Does Ranked-Choice Voting Really Work?

All else equal, it would be good to reduce divisive partisanship in politics and to get elected officials who are more generally representative of their constituents' views. At least it seems like that would be good. Upon typing it I immediately have my doubts that I can both defend those goals as meaningful and desirable. And even if I can, it might be ridiculous on its face with the "all else equal" qualifier being impossible.

After all, all else equal, I would love to be worth $100 billion.

Regardless, let's briefly explore one possible method of improving elections, ranked-choice voting (RCV); aka, instant-runoff voting. From Ballotpedia ranked-choice voting is
an electoral system in which voters rank candidates by preference on their ballots. If a candidate wins a majority of first-preference votes, he or she is declared the winner. If no candidate wins a majority of first-preference votes, the candidate with the fewest first-preference votes is eliminated. First-preference votes cast for the failed candidate are eliminated, lifting the second-preference choices indicated on those ballots. A new tally is conducted to determine whether any candidate has won a majority of the adjusted votes. The process is repeated until a candidate wins an outright majority.
Let me state up front that I very much like this as something that might help break the two-party duopoly that corruptly prevails in America today. This is a goal that isn't necessarily in line with the reasoning that RCV could reduce divisiveness, etc., but I think it is consistent with those goals. 

Yet a simple but extreme thought experiment gives me some doubts about RCV as a cure for the supposed ails. 

Consider this election ballot: 
  • Jesus
  • Almost The Devil
  • A Goofball
  • The Devil
Now suppose that we hold the election and the first-place results are:
  • Jesus - 38%
  • Almost The Devil - 30%
  • A Goofball - 20%
  • The Devil - 12%

Under RCV we don't yet have a winner because no candidate has a majority.
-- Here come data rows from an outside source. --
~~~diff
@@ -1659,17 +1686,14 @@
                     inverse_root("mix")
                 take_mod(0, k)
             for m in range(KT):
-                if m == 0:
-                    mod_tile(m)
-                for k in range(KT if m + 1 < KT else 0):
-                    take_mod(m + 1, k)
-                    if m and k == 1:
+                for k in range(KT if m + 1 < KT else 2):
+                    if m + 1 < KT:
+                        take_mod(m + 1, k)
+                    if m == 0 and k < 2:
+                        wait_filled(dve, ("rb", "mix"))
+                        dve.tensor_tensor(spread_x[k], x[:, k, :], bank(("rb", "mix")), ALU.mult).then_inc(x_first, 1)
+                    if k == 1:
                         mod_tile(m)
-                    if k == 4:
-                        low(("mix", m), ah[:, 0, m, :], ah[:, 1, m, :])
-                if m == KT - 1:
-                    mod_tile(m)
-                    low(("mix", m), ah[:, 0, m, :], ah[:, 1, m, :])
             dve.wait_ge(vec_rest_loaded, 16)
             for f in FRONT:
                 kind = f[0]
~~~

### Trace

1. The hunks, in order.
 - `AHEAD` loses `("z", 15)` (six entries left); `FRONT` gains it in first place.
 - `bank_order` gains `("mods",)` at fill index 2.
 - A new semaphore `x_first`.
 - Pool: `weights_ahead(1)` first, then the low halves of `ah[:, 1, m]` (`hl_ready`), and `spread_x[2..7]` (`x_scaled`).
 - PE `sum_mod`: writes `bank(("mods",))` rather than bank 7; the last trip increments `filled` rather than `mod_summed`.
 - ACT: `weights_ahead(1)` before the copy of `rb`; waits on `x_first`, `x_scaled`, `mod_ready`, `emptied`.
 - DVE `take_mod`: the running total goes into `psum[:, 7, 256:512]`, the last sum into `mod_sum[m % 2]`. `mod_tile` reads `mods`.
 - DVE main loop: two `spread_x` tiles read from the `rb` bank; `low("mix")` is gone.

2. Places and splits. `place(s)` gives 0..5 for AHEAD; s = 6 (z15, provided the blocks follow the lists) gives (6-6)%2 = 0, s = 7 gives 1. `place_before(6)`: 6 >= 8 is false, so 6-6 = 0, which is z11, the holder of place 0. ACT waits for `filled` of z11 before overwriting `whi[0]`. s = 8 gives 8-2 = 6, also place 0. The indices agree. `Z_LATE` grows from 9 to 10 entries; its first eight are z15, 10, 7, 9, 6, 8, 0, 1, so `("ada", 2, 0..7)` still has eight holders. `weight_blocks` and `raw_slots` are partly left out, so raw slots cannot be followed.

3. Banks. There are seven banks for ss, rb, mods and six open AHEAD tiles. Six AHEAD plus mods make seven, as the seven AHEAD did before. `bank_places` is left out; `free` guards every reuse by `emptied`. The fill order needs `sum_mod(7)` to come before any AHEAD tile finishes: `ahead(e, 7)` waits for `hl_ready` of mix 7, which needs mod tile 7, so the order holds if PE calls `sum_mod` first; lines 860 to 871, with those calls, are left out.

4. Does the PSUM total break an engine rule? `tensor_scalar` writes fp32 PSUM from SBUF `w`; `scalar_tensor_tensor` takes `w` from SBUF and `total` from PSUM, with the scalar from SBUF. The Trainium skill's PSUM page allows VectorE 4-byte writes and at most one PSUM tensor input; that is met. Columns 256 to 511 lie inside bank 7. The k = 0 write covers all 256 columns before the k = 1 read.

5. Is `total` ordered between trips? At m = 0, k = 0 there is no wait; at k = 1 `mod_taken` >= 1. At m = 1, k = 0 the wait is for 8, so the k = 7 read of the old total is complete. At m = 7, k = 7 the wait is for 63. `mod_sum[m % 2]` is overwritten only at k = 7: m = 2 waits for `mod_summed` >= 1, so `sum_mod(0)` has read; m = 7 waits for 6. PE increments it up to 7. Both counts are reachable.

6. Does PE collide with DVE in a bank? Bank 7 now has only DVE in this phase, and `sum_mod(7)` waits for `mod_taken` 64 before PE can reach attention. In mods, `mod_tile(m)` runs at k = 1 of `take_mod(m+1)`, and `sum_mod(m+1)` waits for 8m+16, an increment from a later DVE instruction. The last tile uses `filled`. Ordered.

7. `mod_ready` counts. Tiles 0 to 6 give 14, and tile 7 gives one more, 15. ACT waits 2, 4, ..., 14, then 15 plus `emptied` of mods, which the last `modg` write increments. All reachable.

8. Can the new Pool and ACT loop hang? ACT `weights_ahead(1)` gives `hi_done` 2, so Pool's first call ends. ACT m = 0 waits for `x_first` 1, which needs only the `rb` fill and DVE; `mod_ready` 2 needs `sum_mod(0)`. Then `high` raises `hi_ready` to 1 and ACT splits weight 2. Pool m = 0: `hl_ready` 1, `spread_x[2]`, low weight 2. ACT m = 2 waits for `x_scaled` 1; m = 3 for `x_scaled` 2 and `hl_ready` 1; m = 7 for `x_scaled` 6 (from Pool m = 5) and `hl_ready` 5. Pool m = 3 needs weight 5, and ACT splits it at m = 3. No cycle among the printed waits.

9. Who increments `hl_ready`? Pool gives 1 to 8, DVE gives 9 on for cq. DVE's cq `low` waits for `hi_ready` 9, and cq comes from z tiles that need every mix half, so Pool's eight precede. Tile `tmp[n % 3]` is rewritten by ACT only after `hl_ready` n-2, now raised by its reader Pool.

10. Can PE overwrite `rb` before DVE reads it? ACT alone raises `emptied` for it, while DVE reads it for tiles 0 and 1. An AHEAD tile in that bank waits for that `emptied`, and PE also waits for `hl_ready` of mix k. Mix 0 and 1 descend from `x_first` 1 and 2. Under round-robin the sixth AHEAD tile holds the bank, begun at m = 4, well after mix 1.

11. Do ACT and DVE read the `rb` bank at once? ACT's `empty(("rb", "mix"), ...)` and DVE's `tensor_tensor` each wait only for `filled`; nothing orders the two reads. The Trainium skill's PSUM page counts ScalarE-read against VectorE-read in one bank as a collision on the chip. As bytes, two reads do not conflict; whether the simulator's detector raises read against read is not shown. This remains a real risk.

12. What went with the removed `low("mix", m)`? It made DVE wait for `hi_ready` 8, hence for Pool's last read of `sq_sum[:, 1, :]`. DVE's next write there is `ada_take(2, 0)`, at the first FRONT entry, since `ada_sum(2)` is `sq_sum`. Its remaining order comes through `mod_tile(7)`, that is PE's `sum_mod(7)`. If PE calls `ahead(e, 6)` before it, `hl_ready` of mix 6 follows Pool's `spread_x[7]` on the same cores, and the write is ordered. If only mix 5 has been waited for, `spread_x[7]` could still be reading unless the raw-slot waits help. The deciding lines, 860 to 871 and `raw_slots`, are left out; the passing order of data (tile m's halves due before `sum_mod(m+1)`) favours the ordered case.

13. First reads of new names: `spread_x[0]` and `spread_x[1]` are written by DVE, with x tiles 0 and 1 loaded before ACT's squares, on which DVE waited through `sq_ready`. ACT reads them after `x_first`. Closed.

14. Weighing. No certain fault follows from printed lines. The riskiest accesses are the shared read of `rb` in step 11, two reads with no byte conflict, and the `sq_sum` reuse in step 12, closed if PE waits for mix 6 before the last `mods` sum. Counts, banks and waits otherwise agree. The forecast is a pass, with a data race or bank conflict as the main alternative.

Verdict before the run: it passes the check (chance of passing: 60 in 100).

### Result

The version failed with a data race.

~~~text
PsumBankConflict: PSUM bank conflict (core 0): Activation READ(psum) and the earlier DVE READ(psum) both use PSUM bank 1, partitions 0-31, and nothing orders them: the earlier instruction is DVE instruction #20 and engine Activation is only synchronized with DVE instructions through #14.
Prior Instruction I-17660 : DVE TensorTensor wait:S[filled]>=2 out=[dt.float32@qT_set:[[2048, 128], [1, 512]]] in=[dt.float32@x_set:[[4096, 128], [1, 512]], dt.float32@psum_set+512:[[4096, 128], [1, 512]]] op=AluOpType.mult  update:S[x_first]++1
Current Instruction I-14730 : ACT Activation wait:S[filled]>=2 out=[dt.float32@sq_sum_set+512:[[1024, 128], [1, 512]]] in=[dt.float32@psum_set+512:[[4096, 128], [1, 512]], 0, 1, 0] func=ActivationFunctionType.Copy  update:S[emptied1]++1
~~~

So, we eliminate the lowest first-place vote getter and give his second-place votes to the remaining candidates. Presumably in this hypothetical everyone who voted for The Devil, who has now been eliminated, put Almost The Devil as second place. Therefore, the new results are:

  • Almost The Devil - 42%
  • Jesus - 38%
  • A Goofball - 20%
We still don't have a majority vote getter; so we now eliminate A Goofball whose voters equally split their votes for Jesus and Almost the Devil as second place. Therefore, the new results are:
  • Almost The Devil - 52%
  • Jesus - 48%
My hypothetical has resulted in Almost The Devil defeating Jesus. That seems bad on its face. Additionally it probably does not satisfy the Condorcet criterion (a known short coming of RCV among other systems). This is just one way RCV might not live up to our dreams. The Volokh Conspiracy at Reason explores another, similar dampening of expectations for what RCV can achieve in heavily contested elections. 
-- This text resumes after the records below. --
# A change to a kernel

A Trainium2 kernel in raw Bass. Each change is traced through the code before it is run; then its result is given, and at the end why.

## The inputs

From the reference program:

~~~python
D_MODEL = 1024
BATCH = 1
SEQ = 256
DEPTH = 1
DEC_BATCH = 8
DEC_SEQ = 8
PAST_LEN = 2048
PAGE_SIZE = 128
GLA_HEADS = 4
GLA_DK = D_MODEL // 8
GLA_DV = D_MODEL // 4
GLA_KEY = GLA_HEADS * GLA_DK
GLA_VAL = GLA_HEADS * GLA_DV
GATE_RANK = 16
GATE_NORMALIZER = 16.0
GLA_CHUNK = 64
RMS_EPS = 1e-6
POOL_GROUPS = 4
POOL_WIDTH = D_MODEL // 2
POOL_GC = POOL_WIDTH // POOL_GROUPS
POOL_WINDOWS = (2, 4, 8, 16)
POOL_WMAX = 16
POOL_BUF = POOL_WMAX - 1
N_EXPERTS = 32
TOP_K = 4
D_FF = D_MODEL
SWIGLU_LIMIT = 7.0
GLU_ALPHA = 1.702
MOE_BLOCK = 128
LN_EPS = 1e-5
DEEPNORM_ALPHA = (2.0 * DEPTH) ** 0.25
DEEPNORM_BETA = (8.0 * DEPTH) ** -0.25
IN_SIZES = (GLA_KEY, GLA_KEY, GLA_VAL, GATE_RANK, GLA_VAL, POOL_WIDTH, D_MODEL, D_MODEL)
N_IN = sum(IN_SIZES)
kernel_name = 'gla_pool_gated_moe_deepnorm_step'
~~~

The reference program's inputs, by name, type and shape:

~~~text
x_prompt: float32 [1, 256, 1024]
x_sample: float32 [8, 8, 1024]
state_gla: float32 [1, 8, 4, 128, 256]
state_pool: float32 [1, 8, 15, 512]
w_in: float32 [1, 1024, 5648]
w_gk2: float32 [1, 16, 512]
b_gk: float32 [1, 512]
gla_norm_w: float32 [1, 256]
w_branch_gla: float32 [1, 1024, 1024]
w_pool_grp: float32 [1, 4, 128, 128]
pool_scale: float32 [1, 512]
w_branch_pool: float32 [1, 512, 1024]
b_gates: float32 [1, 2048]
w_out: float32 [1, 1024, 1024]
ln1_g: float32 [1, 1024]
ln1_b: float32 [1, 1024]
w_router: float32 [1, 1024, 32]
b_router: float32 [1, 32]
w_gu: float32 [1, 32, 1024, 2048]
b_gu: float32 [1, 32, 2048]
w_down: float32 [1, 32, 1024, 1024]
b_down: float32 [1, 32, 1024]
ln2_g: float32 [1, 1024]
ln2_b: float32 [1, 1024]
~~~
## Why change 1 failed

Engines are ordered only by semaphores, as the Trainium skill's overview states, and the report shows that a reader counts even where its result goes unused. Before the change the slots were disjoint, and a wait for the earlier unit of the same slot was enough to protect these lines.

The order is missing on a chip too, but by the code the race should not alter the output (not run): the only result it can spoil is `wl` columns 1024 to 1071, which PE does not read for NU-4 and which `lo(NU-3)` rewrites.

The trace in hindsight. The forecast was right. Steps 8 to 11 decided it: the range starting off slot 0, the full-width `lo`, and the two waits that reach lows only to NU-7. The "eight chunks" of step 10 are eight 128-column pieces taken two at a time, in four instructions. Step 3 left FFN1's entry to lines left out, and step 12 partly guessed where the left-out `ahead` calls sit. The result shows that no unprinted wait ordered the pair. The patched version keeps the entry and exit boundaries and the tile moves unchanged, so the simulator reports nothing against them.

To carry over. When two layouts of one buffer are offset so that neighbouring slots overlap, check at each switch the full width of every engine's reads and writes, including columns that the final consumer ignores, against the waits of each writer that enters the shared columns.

My hypothetical concern here might be rejected for at least one of two reasons (or both): 
  1. In repeated experience voters should get better and better at using the new system. This is similar to rejecting the argument that a simple one-time experiment in a classroom "proving" prisoner dilemma problems mean people will fail at coordination ... therefore, government force is required to make them make the right choices. 
  2. Don't let the perfect be the enemy of the good. If this is a 90% solution to known problems with elections and democracy, it might be worth this hypothetical, unlikely risk.
Perhaps mine is an uncharitable view on the electorate in general. The thing is when I apply the labels (Jesus, The Devil, etc.) so as to be self evident about the hypothetical candidates you get an unfair look into the future that is not visible to the voters ex ante. Reasonable minds will be rationally ignorant about specific candidates, and no amount of homework done ahead of time will tell us the future with certainty. 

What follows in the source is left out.